Source data:
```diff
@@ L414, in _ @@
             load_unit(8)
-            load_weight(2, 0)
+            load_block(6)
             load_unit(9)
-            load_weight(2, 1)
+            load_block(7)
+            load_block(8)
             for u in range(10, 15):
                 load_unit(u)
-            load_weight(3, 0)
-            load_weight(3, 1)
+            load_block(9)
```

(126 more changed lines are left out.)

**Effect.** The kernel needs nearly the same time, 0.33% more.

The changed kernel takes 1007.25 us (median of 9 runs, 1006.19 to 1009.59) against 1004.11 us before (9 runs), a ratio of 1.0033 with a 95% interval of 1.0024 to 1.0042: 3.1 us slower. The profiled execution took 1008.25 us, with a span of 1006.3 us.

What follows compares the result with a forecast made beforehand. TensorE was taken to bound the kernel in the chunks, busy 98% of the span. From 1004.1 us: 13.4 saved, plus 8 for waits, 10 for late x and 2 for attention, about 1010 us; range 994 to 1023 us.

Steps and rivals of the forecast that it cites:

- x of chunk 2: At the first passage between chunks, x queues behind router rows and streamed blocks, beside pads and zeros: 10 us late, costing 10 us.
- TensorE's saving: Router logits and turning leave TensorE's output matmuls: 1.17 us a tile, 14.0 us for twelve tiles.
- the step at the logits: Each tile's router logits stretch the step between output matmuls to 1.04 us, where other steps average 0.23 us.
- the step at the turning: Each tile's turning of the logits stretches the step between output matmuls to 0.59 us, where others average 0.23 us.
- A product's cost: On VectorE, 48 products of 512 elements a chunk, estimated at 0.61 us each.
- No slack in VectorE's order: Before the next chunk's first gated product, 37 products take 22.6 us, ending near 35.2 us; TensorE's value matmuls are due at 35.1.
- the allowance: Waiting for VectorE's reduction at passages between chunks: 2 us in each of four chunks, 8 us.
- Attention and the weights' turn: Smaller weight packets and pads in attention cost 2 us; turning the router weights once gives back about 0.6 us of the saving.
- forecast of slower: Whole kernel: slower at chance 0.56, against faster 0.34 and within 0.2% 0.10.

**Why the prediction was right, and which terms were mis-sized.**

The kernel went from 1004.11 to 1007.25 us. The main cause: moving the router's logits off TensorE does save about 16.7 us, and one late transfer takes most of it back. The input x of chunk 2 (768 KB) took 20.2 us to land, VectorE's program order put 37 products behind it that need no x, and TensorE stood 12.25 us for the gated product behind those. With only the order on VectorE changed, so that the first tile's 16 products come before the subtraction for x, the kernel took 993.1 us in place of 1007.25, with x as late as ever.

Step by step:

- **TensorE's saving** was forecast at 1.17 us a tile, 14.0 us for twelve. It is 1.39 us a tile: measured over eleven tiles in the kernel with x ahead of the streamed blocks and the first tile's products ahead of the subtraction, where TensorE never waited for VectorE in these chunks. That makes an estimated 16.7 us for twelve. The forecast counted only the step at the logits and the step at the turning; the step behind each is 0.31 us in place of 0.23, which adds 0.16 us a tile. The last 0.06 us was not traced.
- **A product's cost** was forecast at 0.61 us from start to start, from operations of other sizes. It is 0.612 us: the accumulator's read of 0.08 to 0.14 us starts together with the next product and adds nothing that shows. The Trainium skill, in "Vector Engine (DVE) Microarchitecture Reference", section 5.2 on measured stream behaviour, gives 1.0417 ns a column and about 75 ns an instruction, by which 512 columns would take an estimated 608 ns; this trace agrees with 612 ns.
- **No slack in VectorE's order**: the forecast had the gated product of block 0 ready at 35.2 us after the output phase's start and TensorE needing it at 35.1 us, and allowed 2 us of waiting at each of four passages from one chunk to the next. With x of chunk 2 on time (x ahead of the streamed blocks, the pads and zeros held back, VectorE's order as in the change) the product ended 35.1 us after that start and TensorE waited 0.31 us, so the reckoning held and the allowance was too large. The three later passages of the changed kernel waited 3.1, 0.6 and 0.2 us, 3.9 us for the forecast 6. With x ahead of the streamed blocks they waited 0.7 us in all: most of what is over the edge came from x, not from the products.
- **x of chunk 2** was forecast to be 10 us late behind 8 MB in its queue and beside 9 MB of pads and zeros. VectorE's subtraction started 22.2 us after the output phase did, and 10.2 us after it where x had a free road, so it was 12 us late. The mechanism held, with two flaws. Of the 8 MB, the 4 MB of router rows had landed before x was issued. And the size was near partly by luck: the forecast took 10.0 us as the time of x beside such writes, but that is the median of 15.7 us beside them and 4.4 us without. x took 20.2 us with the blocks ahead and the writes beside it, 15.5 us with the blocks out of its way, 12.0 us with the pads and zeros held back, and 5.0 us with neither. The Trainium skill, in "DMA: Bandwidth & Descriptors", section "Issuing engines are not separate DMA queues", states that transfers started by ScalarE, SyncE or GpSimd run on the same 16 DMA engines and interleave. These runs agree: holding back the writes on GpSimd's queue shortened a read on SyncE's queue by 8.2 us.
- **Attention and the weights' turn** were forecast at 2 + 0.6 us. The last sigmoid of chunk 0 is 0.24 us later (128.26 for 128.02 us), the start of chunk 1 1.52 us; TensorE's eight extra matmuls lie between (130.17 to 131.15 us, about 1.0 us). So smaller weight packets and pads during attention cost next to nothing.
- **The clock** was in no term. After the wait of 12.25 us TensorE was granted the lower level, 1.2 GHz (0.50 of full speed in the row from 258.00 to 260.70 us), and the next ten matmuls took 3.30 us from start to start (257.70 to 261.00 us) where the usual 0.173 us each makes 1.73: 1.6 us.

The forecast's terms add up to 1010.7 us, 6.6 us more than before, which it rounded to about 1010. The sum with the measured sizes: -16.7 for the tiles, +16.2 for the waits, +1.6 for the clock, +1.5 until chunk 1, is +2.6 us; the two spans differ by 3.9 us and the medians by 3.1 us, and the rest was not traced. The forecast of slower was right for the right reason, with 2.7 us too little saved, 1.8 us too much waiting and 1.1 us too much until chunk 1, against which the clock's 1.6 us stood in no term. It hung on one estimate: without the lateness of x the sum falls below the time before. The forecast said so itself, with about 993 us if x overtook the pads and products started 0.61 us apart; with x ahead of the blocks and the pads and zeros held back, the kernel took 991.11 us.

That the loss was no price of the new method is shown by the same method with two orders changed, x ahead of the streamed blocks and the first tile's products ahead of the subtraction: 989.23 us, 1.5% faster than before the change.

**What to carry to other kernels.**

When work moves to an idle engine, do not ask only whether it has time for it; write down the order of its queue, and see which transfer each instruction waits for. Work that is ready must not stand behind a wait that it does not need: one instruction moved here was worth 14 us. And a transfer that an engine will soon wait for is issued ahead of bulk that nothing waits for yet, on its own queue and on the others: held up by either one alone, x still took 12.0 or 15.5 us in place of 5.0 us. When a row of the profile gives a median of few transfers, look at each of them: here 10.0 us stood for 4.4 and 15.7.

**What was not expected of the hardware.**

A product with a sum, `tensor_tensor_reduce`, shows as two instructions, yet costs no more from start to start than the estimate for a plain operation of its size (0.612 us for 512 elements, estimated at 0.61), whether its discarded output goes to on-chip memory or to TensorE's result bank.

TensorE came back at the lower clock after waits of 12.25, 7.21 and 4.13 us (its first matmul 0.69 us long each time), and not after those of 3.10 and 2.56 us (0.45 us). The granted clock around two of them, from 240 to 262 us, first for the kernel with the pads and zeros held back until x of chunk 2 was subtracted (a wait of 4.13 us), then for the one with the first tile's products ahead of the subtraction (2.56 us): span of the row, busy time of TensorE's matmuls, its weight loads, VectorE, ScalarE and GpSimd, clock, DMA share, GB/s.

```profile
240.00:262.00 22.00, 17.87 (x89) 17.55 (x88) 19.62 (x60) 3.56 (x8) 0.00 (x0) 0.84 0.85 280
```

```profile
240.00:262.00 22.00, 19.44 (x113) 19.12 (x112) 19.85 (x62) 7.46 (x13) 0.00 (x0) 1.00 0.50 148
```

Work task:
Beginning at the line above with "- No slack in" and finishing at the line with "- the allowance: Waiting", return each line exactly and return nothing else.

Exercise output:
- No slack in VectorE's order: Before the next chunk's first gated product, 37 products take 22.6 us, ending near 35.2 us; TensorE's value matmuls are due at 35.1.
- the allowance: Waiting for VectorE's reduction at passages between chunks: 2 us in each of four chunks, 8 us.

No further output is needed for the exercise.